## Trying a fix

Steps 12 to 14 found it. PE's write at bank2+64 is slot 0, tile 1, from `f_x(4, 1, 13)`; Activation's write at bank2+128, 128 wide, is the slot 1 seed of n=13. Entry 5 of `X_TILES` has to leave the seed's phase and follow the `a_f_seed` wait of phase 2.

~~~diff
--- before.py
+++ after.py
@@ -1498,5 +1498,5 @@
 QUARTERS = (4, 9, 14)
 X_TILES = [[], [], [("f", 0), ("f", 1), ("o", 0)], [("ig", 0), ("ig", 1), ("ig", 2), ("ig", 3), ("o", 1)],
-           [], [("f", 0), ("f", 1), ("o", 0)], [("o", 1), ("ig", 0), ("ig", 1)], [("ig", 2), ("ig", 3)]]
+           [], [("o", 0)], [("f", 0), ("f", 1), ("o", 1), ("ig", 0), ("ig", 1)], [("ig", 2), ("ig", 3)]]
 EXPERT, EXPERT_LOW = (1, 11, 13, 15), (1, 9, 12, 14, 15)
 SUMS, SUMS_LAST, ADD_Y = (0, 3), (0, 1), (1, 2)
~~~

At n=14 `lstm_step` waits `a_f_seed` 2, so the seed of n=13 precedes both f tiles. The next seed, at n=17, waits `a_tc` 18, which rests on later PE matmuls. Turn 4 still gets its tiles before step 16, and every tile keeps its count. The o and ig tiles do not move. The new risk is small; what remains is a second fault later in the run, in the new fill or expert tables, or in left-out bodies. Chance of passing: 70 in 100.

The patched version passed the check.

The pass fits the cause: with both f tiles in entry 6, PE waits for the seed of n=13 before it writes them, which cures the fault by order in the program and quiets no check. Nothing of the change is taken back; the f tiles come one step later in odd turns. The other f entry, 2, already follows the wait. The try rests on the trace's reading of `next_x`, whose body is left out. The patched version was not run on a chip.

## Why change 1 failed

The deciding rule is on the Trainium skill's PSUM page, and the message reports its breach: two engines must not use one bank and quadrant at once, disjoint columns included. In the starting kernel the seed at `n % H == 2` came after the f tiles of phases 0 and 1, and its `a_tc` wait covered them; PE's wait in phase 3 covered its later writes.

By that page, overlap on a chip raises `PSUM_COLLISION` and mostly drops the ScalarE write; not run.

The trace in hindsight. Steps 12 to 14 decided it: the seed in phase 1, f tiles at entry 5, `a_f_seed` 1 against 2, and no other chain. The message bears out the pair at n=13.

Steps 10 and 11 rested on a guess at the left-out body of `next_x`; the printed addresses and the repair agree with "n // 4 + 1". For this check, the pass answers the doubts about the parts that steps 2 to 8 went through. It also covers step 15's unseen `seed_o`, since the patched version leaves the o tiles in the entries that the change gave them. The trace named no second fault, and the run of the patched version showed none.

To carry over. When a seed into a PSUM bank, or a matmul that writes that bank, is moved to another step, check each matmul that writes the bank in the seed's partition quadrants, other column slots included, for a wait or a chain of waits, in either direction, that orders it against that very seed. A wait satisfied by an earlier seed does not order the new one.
----
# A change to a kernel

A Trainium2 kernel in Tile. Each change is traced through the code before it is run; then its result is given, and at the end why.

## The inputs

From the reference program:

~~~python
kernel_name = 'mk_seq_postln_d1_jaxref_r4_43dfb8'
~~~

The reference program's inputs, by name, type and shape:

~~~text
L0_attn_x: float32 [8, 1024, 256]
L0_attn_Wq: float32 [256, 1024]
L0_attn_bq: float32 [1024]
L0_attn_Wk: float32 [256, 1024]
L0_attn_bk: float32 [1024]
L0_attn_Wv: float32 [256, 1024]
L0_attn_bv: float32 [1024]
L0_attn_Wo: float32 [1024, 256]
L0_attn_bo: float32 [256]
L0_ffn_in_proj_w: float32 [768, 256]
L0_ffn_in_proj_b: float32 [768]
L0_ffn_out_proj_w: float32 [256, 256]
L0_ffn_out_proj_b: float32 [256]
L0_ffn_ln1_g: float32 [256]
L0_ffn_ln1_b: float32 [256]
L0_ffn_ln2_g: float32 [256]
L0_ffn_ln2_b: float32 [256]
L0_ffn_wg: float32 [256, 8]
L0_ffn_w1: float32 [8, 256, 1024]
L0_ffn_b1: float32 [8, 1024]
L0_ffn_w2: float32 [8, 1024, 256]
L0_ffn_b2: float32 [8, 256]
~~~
----
Problem description =>
Count every line of the records that holds "reference". State the number, nothing else.

Answer to the problem =>
2